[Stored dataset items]
========
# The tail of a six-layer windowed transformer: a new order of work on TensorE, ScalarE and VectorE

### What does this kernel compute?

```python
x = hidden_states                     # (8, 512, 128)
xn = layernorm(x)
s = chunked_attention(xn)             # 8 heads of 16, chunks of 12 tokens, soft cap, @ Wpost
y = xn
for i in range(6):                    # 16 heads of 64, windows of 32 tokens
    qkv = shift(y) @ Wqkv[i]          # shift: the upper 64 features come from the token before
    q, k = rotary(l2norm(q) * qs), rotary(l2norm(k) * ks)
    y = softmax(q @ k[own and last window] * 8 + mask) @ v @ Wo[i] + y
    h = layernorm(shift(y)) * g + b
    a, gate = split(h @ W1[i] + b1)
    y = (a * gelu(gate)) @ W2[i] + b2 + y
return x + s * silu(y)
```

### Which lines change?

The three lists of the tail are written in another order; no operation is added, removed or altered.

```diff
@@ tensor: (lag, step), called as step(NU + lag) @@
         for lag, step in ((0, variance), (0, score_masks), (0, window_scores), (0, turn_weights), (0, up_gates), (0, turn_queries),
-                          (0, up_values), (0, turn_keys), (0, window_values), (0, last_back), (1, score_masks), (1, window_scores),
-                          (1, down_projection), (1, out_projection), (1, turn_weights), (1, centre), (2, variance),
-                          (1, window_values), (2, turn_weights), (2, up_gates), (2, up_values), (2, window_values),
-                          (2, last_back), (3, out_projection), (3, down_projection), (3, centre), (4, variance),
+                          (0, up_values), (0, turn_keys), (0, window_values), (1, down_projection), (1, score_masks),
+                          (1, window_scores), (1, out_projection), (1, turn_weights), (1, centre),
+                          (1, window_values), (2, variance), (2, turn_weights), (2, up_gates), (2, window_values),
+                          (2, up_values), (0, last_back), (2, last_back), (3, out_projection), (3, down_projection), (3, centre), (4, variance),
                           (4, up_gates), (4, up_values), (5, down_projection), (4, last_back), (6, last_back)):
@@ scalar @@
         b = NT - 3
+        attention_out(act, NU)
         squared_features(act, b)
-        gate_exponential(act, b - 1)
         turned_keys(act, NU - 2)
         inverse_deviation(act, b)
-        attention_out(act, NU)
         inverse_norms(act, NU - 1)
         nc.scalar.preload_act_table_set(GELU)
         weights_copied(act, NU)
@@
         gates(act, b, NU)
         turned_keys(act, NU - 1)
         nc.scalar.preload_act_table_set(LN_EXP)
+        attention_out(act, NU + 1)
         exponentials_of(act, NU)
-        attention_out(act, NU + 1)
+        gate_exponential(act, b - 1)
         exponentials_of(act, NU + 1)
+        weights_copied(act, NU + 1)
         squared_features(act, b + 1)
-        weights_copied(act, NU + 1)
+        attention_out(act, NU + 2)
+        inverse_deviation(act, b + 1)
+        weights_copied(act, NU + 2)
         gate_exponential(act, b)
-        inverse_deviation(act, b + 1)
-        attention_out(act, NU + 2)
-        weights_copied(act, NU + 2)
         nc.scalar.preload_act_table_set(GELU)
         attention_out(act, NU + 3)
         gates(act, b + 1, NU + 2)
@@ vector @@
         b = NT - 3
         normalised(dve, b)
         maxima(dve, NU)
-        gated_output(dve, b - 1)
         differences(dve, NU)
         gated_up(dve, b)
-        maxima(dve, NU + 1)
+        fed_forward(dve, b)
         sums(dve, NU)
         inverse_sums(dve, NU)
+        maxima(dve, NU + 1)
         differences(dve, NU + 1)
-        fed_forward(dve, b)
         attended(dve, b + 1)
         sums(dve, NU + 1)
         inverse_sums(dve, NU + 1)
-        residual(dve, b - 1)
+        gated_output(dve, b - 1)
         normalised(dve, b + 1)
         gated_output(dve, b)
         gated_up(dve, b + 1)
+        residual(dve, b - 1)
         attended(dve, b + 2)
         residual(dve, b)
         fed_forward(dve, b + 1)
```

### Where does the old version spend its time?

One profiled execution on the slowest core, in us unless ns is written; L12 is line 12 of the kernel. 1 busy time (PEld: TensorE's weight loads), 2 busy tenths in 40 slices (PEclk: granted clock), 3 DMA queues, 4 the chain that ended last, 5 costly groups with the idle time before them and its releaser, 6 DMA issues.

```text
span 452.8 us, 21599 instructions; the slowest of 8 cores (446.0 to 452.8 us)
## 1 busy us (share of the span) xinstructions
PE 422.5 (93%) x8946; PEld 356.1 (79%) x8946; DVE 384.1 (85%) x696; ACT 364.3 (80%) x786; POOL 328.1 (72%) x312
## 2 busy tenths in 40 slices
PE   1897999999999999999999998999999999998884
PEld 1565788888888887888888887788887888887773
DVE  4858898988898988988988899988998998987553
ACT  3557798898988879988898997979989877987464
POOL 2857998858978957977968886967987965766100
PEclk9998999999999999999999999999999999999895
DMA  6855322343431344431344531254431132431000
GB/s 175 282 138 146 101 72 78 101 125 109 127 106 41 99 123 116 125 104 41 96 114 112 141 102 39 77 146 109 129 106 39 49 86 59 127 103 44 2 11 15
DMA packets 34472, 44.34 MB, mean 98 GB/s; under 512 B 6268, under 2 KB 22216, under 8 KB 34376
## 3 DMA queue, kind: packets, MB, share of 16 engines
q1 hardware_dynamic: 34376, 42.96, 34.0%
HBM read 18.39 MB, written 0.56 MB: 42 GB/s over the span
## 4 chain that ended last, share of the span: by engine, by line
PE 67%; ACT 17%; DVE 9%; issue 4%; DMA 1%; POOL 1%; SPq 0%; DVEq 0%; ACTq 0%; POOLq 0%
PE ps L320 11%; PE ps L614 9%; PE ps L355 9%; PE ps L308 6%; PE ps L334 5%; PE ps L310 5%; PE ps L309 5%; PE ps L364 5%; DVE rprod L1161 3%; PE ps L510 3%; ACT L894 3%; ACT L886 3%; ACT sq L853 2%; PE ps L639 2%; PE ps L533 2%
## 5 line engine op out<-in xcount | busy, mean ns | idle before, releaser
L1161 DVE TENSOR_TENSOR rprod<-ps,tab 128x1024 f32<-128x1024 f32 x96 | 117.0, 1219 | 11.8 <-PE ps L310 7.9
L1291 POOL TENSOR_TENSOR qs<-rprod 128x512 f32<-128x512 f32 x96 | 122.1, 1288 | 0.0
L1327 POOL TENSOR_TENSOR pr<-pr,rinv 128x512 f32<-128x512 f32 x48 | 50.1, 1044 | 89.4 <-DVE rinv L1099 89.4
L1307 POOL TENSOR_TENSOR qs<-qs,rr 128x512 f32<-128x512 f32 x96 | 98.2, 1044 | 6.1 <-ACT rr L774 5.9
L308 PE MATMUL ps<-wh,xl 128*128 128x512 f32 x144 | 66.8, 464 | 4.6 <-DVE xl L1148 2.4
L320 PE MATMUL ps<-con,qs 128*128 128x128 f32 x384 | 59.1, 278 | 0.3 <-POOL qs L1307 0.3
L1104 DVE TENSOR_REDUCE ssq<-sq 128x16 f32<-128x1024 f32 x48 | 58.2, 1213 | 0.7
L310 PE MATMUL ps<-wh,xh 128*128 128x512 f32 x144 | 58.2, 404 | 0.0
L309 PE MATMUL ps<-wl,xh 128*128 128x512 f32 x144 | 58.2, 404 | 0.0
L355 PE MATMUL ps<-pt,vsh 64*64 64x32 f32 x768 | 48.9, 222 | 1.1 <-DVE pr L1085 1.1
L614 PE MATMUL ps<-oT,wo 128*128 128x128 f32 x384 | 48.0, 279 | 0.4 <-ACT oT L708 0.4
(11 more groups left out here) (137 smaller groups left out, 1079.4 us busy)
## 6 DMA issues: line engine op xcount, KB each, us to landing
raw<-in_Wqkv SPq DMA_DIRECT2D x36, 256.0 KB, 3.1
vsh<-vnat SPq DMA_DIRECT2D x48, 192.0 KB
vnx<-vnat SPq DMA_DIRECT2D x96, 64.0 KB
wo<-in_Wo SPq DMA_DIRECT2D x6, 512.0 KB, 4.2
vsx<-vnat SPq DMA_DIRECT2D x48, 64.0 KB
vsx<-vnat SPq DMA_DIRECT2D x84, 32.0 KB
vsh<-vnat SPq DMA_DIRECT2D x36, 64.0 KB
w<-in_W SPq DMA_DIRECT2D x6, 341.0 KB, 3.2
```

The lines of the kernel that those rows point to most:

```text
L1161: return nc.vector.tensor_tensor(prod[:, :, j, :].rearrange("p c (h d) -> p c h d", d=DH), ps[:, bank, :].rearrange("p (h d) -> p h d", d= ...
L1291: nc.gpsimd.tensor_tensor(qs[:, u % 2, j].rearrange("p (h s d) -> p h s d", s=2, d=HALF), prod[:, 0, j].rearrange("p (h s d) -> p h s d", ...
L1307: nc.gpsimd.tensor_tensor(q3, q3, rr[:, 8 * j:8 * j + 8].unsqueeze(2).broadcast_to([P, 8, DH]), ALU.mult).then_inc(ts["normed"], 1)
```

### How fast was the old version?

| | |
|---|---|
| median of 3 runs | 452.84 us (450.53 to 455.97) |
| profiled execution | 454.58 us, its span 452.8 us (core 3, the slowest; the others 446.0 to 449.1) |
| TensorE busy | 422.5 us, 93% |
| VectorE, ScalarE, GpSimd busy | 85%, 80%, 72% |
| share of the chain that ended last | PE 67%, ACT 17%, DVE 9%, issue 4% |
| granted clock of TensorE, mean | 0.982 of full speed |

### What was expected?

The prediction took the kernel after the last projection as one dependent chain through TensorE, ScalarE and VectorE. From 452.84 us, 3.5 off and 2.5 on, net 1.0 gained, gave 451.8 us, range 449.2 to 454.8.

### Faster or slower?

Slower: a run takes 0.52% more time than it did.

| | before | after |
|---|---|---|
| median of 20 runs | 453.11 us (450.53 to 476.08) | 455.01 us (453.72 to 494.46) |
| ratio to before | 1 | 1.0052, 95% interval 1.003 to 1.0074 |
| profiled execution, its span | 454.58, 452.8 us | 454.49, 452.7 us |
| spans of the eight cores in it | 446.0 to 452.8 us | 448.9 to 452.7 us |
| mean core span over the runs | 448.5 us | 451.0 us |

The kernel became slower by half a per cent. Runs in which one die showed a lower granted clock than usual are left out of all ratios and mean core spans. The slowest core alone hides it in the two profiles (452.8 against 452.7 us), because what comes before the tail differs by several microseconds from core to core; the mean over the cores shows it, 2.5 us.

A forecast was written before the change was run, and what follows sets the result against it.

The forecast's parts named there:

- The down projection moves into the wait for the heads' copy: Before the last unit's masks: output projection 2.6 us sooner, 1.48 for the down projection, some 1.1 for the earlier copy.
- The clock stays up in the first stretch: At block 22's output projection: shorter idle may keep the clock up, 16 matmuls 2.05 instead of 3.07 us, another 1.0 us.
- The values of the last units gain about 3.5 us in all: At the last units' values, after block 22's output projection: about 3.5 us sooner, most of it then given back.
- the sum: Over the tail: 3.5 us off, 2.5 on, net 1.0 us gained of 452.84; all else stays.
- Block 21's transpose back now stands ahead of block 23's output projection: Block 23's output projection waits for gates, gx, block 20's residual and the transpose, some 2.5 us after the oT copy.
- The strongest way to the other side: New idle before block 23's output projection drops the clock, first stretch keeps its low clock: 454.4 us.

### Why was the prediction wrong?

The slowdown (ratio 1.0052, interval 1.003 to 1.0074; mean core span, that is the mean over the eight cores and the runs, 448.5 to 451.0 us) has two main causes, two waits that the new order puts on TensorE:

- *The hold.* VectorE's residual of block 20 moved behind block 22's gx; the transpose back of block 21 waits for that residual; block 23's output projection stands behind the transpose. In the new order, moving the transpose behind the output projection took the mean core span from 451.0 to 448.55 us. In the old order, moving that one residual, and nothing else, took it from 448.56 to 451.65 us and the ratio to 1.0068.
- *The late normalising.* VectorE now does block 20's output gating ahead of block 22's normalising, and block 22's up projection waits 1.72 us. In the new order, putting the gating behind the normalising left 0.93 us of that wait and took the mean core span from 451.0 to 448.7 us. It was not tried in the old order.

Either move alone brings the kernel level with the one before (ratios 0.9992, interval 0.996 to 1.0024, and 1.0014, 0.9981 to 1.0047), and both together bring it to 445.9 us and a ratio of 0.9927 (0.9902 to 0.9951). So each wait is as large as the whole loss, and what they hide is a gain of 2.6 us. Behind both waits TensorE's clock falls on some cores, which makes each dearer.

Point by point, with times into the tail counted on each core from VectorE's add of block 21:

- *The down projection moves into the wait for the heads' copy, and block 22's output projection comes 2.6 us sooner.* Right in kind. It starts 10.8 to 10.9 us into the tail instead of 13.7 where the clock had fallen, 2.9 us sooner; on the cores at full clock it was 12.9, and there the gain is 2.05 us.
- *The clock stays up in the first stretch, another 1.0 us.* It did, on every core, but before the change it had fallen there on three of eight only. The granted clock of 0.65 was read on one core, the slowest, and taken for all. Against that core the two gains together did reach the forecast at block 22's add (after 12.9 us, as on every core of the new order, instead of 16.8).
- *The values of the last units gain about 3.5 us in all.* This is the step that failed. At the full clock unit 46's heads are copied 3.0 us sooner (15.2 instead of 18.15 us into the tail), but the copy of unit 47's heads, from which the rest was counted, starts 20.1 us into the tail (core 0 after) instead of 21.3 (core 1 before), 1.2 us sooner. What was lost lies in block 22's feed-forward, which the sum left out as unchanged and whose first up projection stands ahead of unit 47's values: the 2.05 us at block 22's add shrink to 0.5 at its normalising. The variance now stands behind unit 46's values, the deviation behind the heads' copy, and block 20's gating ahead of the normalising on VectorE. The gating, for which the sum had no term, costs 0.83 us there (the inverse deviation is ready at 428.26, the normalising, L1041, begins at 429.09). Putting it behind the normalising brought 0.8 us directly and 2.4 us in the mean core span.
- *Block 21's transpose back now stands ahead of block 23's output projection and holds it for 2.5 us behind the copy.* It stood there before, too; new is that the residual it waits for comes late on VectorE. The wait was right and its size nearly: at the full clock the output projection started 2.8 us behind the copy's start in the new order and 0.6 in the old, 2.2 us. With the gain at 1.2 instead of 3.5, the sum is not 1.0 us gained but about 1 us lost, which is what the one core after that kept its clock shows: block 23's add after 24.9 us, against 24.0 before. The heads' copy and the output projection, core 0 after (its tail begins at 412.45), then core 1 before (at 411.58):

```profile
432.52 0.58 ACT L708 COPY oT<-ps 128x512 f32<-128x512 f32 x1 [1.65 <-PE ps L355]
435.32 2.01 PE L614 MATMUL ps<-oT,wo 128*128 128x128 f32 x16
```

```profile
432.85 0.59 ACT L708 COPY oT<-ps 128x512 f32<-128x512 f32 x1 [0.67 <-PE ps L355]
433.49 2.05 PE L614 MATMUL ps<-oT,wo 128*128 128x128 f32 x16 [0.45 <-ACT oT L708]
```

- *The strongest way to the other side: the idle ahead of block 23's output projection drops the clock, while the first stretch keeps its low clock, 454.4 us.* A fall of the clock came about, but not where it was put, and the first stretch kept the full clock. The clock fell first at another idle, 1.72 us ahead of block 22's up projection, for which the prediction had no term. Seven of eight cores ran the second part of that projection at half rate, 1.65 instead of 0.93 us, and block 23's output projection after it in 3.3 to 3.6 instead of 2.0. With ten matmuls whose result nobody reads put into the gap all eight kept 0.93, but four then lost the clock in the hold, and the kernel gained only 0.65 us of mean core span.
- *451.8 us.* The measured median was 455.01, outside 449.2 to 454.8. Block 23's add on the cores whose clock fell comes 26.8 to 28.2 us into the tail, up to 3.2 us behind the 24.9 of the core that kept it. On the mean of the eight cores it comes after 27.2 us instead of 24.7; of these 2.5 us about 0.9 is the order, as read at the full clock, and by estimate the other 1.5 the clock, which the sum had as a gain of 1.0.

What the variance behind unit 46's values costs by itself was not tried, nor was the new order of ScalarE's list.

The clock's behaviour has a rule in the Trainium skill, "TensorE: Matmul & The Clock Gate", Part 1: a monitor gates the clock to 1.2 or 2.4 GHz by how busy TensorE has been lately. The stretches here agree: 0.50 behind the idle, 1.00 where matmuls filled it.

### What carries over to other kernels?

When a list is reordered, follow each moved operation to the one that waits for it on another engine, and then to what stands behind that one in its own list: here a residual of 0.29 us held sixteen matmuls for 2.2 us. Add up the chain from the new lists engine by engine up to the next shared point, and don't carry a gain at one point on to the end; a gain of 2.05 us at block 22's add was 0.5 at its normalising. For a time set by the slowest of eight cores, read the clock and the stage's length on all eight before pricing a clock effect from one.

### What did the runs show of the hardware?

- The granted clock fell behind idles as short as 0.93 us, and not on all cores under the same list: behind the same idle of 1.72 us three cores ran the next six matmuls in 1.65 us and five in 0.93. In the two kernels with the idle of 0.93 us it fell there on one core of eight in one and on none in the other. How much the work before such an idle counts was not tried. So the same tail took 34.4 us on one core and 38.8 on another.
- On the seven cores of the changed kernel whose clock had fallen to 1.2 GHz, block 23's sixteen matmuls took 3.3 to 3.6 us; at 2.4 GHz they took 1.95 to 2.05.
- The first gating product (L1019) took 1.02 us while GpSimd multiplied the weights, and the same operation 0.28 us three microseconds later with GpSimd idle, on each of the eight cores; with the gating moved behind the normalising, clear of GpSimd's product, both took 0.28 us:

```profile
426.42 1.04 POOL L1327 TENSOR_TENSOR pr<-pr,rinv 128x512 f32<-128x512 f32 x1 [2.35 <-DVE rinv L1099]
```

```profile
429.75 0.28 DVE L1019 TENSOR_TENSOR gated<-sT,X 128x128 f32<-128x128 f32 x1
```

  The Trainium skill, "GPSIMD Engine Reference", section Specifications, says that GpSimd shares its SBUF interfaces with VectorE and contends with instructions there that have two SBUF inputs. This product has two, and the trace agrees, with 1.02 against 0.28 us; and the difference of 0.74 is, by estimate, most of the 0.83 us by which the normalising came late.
========
__Assignment__
Determine the number of lines in the entries that hold the string "maxima"; write that number and nothing else.

__Task response__
3